**Aim of the exercise:** After locating the line with "L0_attn_x: float32 [1, 2048, 256]" in the records below, print it and every line after it exactly.

**Exercise data:**
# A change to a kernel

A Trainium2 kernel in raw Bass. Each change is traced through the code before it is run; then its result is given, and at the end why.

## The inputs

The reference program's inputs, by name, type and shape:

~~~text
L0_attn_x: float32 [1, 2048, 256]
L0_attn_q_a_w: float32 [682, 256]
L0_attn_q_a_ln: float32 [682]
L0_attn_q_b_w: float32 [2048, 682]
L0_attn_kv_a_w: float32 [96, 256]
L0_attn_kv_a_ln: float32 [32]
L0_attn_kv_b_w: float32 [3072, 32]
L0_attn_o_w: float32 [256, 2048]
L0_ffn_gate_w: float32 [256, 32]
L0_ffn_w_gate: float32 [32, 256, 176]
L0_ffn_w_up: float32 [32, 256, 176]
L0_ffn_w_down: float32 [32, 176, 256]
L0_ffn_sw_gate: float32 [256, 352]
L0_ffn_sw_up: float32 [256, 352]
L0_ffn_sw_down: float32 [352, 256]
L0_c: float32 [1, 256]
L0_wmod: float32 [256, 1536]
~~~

**Exercise output:**
L0_attn_x: float32 [1, 2048, 256]
L0_attn_q_a_w: float32 [682, 256]
L0_attn_q_a_ln: float32 [682]
L0_attn_q_b_w: float32 [2048, 682]
L0_attn_kv_a_w: float32 [96, 256]
L0_attn_kv_a_ln: float32 [32]
L0_attn_kv_b_w: float32 [3072, 32]
L0_attn_o_w: float32 [256, 2048]
L0_ffn_gate_w: float32 [256, 32]
L0_ffn_w_gate: float32 [32, 256, 176]
L0_ffn_w_up: float32 [32, 256, 176]
L0_ffn_w_down: float32 [32, 176, 256]
L0_ffn_sw_gate: float32 [256, 352]
L0_ffn_sw_up: float32 [256, 352]
L0_ffn_sw_down: float32 [352, 256]
L0_c: float32 [1, 256]
L0_wmod: float32 [256, 1536]
~~~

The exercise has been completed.